Adapted by Jeanette Winterson from her own semi-autobiographical novel, Oranges Are Not The Only Fruit burst onto television screens in January 1990, in a blaze of pre-publicity. It inherited BBC2's Wednesday night 'serious drama' slot, previously occupied by the likes of Dennis Potter.
Today, more than 10 years later, one can't help wondering why so much was made of its lesbian aspect. The more powerful theme is the fight between the individual and a rigid and repressive society, manifested in Jess's (Charlotte Coleman) struggle to become her own person, rejecting the strict control of her mother (Geraldine McEwan) and of patriarchy, in the form of the church and Pastor Finch (Kenneth Cranham). She emerges to find a new world of possibilities - leaving home, her first proper job, a place at university.
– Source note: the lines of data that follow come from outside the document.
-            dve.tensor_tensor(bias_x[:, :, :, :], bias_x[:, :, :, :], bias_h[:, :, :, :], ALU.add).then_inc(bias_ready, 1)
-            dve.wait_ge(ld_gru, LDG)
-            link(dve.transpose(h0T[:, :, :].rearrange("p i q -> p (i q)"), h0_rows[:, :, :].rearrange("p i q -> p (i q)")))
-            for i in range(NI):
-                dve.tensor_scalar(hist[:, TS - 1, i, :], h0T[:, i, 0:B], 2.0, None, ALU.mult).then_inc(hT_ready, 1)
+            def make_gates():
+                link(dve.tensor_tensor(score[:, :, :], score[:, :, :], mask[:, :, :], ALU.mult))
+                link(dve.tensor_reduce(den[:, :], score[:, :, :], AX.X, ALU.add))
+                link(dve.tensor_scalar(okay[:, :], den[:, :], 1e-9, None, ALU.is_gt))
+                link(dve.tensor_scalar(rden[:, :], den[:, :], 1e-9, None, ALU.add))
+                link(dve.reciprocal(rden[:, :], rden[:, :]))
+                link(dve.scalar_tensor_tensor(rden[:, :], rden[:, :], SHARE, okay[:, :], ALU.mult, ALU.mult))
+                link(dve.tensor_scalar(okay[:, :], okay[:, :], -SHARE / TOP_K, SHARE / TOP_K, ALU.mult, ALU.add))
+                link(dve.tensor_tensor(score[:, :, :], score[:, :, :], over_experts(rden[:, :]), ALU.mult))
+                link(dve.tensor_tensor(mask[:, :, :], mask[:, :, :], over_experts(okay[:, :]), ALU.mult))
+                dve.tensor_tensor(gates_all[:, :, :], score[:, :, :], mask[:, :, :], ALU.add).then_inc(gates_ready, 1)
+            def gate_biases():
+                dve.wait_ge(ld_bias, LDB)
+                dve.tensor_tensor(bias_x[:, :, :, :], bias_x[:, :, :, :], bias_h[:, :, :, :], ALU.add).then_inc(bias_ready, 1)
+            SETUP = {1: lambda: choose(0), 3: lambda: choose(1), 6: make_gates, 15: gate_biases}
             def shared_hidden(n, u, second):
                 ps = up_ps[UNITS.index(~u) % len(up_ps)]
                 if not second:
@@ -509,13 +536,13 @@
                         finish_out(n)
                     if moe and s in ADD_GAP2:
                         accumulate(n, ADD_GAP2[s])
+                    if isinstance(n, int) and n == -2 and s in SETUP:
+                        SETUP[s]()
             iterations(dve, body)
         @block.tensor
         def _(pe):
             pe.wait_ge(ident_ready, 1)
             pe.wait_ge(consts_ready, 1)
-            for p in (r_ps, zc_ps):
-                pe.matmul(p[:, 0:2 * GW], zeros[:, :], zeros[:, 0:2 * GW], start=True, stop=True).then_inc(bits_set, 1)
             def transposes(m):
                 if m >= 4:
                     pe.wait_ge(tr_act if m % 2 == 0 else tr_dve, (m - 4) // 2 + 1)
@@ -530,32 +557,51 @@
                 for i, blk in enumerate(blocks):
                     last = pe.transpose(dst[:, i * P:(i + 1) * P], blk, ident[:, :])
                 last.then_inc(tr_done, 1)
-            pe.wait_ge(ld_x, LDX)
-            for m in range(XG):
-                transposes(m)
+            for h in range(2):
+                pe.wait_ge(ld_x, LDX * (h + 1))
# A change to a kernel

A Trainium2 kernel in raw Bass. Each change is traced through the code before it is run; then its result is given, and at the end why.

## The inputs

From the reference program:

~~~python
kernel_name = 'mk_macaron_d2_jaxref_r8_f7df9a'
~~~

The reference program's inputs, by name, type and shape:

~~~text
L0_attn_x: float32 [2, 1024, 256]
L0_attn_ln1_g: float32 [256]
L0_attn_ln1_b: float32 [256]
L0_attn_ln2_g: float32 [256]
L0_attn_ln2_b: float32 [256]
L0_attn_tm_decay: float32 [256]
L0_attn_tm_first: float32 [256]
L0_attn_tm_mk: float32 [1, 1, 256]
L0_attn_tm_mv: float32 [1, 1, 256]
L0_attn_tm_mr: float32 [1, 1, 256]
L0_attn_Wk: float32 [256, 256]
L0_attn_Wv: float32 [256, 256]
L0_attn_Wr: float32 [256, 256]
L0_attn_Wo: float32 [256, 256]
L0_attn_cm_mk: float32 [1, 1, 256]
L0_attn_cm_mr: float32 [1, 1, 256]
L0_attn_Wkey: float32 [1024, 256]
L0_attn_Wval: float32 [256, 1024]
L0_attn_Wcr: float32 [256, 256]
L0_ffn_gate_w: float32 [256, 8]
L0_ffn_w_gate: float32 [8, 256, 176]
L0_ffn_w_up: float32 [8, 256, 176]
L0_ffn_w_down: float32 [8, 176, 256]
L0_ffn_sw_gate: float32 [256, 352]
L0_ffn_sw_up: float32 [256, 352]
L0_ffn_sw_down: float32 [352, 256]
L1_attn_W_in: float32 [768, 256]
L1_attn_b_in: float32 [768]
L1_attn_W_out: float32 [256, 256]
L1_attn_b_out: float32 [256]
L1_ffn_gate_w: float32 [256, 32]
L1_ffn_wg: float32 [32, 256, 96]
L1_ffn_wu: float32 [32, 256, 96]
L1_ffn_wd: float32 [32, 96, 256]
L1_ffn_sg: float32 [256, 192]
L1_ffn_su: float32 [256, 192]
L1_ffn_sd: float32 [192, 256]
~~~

The individual in this case wins out over society, making this a piece of timeless drama just as relevant to modern audiences.
The drama uses conventions of televisual reality, grounding the drama in the real world, making it more accessible for the viewer and more easily appropriated by them. Without this convention the more fantastical elements of the drama might seem unbelievable and disrupt the viewer's identification with the storyline. Jess's mother certainly has quite a surreal world view, shared by the majority of the older inhabitants of Jess's world. This would work against the drama if it weren't for the characters' grounding in reality and the easily recognisable location of a working-class mining town.
For audiences that have grown up with lesbian characters in most of the main soap operas, the routine appearance of lesbian characters in ITV and BBC dramas, and Channel 4 pushing the boundaries of 'acceptable' British television with programmes like Queer as Folk (1999-2000), Oranges seems quite tame when seen today. But for its time, it was an innovative, brave, original and, to many, shocking depiction of teenage lesbian love. By the third episode of Oranges, as if to illustrate how far society had moved in its tolerance of minority groups, Jess not only accepts her sexuality but fully embraces it and the lifestyle she will soon lead, far from her small-minded community.